Exercise brief> In the data, extract each line that holds the string "bacc".

━━━━

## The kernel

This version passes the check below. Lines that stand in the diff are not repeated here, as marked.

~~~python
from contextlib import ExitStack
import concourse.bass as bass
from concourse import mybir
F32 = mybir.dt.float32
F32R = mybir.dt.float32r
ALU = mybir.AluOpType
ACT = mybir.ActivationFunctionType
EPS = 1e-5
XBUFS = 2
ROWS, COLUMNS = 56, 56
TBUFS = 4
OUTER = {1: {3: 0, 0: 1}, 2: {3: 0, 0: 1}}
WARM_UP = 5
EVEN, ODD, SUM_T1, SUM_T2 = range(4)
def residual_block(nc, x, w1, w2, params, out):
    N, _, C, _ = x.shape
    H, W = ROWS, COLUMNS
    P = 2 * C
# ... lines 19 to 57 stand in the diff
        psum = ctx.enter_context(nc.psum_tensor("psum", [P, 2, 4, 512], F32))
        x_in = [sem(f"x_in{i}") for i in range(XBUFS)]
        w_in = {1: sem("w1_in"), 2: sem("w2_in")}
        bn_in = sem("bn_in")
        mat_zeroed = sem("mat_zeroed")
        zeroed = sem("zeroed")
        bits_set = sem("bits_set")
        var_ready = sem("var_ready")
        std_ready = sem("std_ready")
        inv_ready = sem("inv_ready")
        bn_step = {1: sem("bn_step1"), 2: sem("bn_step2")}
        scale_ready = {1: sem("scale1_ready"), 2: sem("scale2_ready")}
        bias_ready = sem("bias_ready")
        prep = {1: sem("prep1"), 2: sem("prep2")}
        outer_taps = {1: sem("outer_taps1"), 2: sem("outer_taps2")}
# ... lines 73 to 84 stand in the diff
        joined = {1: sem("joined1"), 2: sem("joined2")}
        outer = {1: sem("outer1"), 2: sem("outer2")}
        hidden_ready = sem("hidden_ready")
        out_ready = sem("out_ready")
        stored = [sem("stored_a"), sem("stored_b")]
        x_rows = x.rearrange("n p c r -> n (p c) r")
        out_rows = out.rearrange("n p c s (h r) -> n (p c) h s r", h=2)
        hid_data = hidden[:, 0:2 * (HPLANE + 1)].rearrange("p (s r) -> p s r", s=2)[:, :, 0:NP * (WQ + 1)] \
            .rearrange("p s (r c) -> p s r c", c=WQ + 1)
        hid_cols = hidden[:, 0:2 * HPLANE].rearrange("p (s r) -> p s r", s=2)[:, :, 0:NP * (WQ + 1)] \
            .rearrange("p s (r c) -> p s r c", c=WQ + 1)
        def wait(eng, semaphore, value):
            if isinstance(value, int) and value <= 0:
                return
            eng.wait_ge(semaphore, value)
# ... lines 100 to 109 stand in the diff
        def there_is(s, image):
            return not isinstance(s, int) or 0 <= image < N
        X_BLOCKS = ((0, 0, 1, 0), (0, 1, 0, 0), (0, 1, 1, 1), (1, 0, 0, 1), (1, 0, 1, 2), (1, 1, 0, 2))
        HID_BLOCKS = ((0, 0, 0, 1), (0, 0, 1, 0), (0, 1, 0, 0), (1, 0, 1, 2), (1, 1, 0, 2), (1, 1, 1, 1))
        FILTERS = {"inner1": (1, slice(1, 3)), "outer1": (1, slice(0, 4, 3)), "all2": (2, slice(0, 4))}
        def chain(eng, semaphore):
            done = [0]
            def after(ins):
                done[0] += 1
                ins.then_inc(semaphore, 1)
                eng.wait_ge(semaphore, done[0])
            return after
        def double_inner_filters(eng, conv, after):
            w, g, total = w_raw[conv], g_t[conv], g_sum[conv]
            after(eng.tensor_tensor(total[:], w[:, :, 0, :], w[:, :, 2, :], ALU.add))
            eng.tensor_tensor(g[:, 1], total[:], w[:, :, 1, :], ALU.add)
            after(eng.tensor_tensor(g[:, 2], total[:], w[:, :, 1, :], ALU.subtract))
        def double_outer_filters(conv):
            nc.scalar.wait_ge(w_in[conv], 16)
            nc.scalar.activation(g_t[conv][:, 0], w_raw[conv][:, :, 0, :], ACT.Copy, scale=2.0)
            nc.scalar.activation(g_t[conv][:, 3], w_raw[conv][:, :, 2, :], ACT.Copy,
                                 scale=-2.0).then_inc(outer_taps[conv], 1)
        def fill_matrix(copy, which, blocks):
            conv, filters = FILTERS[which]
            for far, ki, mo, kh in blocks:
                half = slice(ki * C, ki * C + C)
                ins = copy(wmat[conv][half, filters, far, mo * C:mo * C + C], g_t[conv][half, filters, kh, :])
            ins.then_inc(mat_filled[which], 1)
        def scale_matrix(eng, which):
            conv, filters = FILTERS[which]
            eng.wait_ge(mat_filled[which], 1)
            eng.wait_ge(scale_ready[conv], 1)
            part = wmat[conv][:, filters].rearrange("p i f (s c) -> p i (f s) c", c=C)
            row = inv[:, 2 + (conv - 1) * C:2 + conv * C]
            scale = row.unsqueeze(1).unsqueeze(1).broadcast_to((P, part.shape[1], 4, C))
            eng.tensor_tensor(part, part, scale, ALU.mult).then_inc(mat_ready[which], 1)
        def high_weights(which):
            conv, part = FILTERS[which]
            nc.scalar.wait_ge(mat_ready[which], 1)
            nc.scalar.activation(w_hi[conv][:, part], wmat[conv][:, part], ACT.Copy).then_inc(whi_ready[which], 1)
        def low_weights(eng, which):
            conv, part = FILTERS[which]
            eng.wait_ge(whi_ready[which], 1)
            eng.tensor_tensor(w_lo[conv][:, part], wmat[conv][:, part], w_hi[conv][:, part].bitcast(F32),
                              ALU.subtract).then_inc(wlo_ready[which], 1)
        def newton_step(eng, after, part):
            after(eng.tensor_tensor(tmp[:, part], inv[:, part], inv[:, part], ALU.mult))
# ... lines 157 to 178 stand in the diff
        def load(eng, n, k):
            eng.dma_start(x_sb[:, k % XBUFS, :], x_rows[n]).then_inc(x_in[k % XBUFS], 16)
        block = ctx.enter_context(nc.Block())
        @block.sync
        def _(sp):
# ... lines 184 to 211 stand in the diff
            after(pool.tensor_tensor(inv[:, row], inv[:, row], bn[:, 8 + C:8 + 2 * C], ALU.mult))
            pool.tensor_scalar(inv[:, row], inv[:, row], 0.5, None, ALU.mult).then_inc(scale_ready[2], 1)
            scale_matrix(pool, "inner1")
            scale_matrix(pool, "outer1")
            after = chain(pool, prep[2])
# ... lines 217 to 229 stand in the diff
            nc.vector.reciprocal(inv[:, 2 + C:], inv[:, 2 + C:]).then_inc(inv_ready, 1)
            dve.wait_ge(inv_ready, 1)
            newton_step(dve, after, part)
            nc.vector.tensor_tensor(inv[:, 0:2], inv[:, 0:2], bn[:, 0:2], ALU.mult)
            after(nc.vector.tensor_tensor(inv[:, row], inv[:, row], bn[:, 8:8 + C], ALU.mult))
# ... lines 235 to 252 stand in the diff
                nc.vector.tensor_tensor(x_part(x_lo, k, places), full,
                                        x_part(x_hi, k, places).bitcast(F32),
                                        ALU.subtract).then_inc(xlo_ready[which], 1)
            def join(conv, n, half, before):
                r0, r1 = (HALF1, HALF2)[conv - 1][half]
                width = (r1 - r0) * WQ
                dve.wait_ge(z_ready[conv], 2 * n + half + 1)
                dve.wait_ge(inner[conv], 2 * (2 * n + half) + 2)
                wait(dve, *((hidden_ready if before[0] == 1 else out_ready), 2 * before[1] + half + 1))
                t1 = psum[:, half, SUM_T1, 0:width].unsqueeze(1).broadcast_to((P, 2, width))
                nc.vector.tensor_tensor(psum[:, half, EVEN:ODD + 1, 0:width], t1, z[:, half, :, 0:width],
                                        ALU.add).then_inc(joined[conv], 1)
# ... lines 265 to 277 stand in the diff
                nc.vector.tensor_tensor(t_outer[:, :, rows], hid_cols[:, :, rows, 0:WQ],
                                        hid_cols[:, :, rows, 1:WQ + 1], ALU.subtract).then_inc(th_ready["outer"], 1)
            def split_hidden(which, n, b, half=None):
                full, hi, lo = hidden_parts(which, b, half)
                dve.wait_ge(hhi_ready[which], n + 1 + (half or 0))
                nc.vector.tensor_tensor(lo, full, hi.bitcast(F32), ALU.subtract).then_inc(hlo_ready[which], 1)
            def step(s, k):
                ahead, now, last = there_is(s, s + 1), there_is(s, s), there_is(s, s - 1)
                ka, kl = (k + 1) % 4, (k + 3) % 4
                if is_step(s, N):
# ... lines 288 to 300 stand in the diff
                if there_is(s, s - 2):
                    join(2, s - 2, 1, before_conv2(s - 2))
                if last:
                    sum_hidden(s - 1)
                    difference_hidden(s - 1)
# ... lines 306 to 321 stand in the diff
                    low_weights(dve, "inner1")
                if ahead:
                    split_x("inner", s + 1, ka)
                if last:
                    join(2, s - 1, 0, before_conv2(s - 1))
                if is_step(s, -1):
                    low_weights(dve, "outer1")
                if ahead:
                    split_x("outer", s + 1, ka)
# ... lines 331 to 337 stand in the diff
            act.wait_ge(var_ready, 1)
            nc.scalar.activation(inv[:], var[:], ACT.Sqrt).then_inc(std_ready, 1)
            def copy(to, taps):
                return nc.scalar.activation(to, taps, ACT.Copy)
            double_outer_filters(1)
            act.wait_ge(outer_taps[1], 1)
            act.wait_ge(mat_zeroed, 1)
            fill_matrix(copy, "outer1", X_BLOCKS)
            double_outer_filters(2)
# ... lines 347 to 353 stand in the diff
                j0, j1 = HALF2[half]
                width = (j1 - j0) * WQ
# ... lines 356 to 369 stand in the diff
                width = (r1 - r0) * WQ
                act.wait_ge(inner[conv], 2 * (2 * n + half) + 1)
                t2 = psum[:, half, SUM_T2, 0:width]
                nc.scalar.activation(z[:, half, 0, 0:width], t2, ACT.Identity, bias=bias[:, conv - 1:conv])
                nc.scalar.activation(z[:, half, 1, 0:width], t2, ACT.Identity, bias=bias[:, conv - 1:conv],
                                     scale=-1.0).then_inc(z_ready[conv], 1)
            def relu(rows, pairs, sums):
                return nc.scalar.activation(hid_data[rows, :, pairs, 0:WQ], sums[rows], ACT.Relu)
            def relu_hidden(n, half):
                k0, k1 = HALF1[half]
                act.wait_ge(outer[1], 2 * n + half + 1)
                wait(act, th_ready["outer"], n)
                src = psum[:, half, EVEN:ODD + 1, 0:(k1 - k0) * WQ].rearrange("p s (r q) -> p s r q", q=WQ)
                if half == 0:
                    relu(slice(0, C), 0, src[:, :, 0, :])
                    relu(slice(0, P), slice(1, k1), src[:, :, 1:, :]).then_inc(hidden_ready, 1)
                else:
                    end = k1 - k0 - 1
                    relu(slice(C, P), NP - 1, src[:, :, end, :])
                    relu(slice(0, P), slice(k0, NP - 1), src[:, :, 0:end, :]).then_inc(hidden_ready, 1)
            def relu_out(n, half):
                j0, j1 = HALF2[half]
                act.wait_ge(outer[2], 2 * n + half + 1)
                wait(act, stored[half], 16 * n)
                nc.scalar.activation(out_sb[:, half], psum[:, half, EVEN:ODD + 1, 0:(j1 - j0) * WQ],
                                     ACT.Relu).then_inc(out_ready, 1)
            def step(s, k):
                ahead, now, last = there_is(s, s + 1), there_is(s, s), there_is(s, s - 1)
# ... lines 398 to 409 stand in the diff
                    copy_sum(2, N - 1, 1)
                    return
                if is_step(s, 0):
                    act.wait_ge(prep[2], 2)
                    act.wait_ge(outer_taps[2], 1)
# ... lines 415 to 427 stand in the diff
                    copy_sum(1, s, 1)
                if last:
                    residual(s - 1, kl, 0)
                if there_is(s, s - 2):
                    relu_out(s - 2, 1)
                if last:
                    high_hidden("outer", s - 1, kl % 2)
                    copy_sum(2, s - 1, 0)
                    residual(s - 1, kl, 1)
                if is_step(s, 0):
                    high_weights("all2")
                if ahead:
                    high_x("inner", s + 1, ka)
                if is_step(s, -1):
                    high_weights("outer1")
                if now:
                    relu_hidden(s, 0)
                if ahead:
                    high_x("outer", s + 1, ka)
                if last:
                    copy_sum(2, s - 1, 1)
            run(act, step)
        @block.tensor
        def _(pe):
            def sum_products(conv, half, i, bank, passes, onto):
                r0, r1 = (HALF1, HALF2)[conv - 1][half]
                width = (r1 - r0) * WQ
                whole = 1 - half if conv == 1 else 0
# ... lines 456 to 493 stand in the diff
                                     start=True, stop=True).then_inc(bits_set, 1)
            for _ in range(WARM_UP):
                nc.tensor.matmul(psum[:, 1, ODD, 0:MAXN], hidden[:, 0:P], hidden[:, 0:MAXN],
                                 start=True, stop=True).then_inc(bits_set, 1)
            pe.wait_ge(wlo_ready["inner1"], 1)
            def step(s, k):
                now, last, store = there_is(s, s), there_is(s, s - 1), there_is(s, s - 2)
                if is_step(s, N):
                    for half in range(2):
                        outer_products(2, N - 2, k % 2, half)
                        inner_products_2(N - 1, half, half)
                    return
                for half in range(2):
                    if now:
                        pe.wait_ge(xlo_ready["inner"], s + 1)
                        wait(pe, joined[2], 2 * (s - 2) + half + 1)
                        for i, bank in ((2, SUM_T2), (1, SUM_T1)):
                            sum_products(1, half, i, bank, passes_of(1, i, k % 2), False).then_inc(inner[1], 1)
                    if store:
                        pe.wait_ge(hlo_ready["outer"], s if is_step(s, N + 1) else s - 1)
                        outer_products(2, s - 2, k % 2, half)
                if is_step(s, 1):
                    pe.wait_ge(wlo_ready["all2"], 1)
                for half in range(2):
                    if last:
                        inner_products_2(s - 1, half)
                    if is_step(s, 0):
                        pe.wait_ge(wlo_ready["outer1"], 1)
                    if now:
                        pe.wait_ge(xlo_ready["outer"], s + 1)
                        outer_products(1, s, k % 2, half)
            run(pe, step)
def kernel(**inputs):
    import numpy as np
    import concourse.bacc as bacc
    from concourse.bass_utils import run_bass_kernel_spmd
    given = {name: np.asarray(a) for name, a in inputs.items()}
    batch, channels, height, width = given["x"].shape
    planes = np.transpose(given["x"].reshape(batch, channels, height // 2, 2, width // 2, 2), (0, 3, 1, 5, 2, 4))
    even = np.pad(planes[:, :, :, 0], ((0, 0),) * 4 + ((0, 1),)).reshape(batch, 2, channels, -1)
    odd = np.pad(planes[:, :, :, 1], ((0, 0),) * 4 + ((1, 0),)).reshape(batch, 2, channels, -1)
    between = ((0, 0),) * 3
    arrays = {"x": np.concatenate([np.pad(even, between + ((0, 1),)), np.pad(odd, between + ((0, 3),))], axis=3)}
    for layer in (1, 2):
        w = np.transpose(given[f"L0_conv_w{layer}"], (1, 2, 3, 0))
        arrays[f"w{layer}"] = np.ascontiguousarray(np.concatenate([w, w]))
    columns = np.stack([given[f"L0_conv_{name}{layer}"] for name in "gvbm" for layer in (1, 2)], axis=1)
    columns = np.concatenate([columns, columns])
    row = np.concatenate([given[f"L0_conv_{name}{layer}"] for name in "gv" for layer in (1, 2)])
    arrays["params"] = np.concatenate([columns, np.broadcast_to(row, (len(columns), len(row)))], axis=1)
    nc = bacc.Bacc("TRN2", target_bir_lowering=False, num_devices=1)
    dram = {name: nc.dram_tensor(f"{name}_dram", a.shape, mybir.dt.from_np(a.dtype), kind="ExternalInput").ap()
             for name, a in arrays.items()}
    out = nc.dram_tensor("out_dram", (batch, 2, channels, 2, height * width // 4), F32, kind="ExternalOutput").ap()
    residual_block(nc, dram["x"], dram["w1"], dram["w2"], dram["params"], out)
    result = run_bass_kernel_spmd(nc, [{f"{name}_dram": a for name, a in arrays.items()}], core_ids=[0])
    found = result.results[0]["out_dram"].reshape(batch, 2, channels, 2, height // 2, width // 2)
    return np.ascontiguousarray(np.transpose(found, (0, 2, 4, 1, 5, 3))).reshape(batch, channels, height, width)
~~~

━━━━

Reply to the task>
    import concourse.bacc as bacc
    nc = bacc.Bacc("TRN2", target_bir_lowering=False, num_devices=1)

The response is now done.